Inflammatory reaction in blood–spinal cord barrier (BSCB) plays a crucial role in ischemia/reperfusion (I/R) injury. It has been shown that microglia could be activated through Toll-like receptors (TLRs). Therefore, we hypothesize that TLR4 is involved in the microglial activation and BSCB disruption after I/R.

To verify our hypothesis, we analyzed the behavioral data, changes of BSCB permeability, as well as expressions of microglial marker Iba-1 and TLR₄ in spinal cord I/R model induced by 14 min aortic occlusion. Double immunostaining reveals that after I/R, Iba-1 immunoreactivity increased gradually 12 h after reperfusion and maintained at a such level throughout 36 h. Such increasing pattern of Iba-1 expression is consistent with the increases in Evan’s Blue (EB) extravasation, spinal water content and mechanical allodynia demonstrated by lowed withdrawal threshold to Von Frey filaments.
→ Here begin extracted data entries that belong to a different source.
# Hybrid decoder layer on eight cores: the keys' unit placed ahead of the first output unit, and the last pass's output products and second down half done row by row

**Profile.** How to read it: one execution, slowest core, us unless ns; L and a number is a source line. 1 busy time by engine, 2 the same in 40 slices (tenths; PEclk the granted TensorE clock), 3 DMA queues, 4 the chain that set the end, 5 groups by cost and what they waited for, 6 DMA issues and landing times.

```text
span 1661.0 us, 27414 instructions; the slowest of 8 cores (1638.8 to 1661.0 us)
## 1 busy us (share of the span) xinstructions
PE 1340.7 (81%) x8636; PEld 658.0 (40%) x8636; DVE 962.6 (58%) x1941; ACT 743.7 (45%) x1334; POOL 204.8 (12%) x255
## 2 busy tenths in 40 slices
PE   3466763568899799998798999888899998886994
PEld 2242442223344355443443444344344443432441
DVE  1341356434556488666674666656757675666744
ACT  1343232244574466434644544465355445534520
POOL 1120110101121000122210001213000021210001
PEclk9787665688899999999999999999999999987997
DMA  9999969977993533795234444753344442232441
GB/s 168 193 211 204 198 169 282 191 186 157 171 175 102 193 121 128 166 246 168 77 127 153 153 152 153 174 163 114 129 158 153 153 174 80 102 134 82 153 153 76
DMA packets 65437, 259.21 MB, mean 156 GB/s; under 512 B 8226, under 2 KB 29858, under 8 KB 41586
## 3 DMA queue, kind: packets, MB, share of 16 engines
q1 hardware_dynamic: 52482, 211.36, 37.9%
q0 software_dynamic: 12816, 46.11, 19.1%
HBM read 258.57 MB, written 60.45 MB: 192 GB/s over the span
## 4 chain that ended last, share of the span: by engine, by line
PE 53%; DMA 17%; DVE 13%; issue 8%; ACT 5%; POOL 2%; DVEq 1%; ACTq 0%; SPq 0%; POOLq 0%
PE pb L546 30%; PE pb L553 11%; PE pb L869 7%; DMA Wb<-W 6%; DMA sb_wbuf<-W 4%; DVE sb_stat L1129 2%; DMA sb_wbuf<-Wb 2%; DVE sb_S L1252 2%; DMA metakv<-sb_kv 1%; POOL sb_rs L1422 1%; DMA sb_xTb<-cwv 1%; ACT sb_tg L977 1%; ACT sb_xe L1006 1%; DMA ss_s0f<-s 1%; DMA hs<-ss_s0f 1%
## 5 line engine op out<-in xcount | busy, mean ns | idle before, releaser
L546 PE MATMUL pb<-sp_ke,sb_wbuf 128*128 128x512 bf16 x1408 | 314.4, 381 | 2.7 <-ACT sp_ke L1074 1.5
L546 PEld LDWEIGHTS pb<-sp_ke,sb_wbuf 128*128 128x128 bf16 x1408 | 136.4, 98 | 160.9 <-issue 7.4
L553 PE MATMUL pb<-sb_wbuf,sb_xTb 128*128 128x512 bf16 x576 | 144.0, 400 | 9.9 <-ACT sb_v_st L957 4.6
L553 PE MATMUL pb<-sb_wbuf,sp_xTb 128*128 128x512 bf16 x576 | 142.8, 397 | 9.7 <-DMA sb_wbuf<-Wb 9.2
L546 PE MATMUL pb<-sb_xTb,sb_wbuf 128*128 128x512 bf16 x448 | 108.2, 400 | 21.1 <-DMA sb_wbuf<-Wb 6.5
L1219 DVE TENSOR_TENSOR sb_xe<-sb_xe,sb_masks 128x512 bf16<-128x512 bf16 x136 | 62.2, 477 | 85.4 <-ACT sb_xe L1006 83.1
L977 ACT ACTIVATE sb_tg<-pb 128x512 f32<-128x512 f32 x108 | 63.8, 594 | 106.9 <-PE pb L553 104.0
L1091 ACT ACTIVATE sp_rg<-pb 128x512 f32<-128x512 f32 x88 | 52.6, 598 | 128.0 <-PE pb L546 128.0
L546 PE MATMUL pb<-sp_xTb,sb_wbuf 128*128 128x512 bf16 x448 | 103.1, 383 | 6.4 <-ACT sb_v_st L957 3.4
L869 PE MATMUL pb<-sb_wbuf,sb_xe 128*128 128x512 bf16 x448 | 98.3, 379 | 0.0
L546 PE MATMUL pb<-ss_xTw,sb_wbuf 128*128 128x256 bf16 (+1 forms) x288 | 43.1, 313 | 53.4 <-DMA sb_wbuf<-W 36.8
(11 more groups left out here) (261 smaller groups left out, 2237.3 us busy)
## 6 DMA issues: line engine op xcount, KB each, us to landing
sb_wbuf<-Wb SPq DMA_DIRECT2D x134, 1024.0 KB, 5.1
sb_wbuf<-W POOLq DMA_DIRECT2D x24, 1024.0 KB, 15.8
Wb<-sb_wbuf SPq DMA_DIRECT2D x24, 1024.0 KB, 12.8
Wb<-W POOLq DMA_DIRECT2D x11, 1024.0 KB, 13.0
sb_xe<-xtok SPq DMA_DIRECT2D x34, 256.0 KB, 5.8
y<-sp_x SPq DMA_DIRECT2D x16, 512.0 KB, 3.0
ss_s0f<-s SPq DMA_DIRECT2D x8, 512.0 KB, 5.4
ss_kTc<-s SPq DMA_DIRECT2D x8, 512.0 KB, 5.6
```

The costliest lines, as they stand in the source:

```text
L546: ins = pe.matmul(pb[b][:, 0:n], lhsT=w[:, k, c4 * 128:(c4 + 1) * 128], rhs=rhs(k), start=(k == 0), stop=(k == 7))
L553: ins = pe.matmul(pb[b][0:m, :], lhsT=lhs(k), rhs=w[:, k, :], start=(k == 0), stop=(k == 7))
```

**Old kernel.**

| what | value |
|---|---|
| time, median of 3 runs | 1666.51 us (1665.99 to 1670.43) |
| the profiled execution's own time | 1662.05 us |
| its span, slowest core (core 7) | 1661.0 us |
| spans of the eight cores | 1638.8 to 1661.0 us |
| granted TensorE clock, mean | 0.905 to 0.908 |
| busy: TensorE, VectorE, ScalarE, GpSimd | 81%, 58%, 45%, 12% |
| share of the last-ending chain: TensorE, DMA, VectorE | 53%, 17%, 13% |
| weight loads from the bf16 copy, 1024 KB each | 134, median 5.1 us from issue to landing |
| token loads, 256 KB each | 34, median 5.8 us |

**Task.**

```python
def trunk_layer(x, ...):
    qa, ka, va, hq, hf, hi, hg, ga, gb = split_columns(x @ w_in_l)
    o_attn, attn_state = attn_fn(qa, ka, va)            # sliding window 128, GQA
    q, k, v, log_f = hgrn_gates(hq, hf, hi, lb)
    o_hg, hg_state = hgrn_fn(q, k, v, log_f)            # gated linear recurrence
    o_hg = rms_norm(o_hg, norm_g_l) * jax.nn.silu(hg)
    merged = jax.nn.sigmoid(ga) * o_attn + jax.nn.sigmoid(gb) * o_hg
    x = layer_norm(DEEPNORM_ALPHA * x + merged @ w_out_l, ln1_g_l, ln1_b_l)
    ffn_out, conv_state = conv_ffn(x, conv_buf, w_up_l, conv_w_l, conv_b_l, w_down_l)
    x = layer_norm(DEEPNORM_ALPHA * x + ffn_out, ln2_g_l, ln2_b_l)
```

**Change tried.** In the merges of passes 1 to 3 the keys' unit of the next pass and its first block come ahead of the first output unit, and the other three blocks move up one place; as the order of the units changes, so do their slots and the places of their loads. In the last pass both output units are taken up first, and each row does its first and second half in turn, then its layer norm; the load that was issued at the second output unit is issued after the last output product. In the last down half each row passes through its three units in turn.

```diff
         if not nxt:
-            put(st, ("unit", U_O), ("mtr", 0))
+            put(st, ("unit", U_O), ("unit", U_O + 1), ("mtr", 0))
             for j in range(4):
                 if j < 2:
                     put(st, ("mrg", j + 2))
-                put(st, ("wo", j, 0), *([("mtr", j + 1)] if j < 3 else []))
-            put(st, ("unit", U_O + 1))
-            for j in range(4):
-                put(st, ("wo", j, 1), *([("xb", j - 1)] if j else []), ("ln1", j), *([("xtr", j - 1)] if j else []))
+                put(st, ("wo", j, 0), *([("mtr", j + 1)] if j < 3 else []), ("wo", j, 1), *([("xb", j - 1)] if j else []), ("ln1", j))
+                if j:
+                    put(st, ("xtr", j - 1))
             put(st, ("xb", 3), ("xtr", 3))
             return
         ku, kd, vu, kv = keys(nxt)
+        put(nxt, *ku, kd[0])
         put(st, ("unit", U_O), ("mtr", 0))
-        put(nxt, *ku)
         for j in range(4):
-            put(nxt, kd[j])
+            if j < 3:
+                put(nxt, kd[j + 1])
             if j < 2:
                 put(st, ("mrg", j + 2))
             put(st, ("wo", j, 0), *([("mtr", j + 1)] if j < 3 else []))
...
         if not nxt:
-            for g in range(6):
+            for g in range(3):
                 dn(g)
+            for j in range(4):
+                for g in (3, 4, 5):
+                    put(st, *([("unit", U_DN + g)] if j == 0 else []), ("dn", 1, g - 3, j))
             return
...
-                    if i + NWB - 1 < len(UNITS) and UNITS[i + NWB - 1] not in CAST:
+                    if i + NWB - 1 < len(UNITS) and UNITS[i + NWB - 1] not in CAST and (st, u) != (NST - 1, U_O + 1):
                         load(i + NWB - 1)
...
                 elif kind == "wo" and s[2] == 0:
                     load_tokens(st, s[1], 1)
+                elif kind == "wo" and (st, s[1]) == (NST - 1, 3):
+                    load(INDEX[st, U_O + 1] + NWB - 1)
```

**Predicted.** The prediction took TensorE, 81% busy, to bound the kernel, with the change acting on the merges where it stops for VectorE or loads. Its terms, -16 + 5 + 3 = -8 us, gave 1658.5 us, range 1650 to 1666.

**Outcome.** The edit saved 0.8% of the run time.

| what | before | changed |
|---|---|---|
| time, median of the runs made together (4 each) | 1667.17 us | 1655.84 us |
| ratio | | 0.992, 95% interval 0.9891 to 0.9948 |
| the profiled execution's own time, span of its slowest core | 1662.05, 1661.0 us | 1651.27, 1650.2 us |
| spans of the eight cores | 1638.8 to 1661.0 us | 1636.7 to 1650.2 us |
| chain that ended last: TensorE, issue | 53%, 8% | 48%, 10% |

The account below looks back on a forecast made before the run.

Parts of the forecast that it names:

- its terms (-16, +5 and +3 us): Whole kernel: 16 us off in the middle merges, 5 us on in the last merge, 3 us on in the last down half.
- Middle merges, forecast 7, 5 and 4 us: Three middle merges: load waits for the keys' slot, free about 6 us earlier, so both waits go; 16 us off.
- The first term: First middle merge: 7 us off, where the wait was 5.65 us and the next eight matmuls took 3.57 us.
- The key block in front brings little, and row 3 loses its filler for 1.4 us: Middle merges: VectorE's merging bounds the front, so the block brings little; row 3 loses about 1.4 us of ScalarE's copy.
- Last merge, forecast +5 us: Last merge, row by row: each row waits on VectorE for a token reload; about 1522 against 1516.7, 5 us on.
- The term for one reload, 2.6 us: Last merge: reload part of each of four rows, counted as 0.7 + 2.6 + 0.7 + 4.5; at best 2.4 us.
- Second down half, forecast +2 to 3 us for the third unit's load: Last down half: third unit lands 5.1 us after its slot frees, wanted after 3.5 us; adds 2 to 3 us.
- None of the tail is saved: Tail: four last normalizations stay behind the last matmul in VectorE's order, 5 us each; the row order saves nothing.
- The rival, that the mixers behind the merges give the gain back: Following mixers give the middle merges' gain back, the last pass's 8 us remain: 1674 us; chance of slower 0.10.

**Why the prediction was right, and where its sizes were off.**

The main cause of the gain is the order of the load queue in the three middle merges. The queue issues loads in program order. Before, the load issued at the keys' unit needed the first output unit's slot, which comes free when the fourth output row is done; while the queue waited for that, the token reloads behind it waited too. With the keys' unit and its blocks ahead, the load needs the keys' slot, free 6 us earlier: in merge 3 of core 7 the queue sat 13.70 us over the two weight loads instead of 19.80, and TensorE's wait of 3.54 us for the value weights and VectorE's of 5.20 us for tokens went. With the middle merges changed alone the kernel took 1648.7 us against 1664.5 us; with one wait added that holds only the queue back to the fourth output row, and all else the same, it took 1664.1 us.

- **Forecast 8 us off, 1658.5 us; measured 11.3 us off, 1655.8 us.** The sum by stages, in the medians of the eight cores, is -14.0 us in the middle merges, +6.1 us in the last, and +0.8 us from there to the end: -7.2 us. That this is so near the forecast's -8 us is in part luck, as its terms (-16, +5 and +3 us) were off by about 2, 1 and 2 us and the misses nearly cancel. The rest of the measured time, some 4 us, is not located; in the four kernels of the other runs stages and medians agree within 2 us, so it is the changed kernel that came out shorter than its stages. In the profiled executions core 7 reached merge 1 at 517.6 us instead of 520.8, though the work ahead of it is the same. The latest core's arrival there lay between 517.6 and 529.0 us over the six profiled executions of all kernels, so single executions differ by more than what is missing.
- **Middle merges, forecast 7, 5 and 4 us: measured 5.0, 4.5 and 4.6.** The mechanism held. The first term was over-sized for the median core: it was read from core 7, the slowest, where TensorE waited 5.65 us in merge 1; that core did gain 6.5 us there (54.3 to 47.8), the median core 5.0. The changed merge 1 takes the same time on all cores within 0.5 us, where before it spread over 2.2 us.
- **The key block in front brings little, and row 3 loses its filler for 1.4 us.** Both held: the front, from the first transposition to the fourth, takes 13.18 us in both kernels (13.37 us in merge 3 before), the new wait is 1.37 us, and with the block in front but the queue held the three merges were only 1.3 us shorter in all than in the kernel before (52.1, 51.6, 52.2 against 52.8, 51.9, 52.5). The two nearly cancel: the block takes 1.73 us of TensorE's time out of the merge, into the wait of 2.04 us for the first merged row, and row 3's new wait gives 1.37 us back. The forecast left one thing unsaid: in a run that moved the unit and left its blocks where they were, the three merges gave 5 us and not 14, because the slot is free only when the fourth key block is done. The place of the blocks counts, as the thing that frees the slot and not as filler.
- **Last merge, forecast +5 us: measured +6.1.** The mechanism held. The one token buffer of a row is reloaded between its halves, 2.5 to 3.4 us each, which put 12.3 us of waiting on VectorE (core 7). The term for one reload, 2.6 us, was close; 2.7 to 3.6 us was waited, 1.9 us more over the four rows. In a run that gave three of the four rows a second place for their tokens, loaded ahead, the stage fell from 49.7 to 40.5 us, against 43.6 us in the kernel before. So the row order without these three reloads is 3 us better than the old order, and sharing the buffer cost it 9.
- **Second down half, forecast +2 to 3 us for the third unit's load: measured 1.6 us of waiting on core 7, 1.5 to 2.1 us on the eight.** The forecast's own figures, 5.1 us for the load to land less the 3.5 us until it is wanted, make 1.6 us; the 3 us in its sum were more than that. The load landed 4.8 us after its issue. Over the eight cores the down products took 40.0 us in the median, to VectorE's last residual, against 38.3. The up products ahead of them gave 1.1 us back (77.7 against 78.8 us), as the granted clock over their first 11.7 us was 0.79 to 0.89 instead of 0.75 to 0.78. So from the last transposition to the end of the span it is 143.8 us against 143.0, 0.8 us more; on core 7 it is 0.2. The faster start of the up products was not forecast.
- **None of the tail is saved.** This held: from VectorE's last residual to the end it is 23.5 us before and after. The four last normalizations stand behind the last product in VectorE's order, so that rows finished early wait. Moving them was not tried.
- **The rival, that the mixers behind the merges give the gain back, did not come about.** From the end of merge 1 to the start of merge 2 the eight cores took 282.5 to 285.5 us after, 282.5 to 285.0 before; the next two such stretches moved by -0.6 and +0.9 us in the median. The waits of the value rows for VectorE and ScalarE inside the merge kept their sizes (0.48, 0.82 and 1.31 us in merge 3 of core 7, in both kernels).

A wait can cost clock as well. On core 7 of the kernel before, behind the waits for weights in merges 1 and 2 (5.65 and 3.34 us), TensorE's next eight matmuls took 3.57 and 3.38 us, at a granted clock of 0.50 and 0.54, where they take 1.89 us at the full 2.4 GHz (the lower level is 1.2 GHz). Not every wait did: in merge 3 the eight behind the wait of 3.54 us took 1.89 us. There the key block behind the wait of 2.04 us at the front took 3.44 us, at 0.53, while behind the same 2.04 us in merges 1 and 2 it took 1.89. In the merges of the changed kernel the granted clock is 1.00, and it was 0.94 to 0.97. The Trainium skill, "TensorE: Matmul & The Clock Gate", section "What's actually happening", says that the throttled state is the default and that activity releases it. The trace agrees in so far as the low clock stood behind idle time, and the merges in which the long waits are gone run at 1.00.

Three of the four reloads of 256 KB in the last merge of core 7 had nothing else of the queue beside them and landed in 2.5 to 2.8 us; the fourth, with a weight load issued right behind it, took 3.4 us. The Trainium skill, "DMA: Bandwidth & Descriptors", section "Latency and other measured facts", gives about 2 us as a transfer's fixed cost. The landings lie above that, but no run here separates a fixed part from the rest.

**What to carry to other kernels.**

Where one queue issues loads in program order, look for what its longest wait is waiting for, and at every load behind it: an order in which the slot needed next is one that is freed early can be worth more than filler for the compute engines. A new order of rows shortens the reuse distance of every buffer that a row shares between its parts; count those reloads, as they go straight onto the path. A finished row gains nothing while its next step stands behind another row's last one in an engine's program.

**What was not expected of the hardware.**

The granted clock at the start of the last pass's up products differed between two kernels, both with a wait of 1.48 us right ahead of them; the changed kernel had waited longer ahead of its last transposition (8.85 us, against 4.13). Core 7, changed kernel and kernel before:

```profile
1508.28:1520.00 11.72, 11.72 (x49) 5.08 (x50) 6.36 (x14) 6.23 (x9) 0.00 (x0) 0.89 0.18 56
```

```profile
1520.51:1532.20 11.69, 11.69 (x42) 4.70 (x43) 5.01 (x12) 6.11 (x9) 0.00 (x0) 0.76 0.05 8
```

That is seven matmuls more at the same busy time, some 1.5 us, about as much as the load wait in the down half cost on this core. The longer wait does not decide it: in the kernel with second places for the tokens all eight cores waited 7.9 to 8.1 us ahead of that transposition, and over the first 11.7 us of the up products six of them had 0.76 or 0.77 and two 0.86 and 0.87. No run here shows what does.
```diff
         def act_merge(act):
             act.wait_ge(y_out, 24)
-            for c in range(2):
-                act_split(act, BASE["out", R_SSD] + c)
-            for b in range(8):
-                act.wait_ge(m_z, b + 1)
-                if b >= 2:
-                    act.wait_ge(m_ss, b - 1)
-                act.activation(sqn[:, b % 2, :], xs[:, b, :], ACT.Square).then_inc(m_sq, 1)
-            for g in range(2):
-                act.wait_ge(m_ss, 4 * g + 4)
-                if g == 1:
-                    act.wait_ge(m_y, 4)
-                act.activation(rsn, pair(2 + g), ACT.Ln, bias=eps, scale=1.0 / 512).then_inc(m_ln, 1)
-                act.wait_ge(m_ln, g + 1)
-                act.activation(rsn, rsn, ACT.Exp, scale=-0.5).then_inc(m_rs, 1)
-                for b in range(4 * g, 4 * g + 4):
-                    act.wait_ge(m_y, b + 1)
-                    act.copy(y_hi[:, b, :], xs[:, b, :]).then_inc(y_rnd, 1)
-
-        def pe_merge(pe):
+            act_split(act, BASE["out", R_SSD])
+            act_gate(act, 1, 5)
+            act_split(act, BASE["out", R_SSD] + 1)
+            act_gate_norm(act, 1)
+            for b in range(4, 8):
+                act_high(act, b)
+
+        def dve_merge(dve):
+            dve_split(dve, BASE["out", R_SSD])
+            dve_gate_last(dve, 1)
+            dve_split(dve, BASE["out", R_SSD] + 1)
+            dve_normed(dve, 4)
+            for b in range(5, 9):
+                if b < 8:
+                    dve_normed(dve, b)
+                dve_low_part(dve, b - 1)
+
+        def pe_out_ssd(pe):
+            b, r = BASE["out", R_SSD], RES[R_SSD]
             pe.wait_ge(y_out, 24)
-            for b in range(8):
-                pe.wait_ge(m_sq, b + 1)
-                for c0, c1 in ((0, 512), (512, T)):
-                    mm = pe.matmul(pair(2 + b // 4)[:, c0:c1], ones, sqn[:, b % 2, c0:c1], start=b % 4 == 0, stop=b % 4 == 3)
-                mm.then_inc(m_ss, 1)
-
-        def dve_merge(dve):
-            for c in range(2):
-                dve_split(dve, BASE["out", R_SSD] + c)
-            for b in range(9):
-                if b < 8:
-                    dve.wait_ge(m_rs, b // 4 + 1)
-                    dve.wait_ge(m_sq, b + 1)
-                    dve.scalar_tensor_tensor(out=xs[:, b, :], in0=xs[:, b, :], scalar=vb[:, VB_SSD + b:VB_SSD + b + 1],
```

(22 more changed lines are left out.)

Moreover, double immunostaining suggested that TLR₄ was highly expressed in microglia. Intrathecal infusion of minocycline and TAK-242 (TLR₄ inhibitor) treatment attenuated I/R-induced allodynia and BSCB leakage. In contrast, LPS induced TLR₄ expression aggregated above-mentioned injuries. Furthermore, the nuclear factor-kappa B (NF-κB) activity has a similar profile as TLR₄ activity. It is consisted with the results of NF-κB mRNA and protein expression changes and activation of downstream cytokine, IL-1β. Expectedly, intrathecal infusion of pyrrolidine dithiocarbamate (PDTC), a NF-κB inhibitor, showed similar protective effects as minocycline and TAK-242. In addition, our data show that TLR₄ closely involved in I/R-induced inflammatory damage induced neuronal apoptosis. Significantly, neutralizing TLR₄ function largely reduced neuronal apoptosis determined by NeuN immunoreactivity in ventral gray matter and increased percentage of double-label cells with cleaved caspase3, whereas LPS reversed these effects. Similarly, inhibitions of microglia and NF-κB with minocycline or PDTC treatment accordingly perform the same protective effects on I/R injury.

The results indicate that compromised BSCB caused by I/R injury lead to spinal microglial activation and TLR₄, its membrane-bound receptor, up-regulation, which then initiate neuro-inflammation and neuro-apoptosis via NF-κB/ IL-1β pathway. To inhibit the positive feedback loop of TLR4-microglia-NF-κB/ IL-1β pathway by minocycline, TAK-242 (TLR₄ inhibitor) and pyrrolidine dithiocarbamate (PDTC, NF-κB inhibitor) may provide new targets for treating I/R injury in clinic.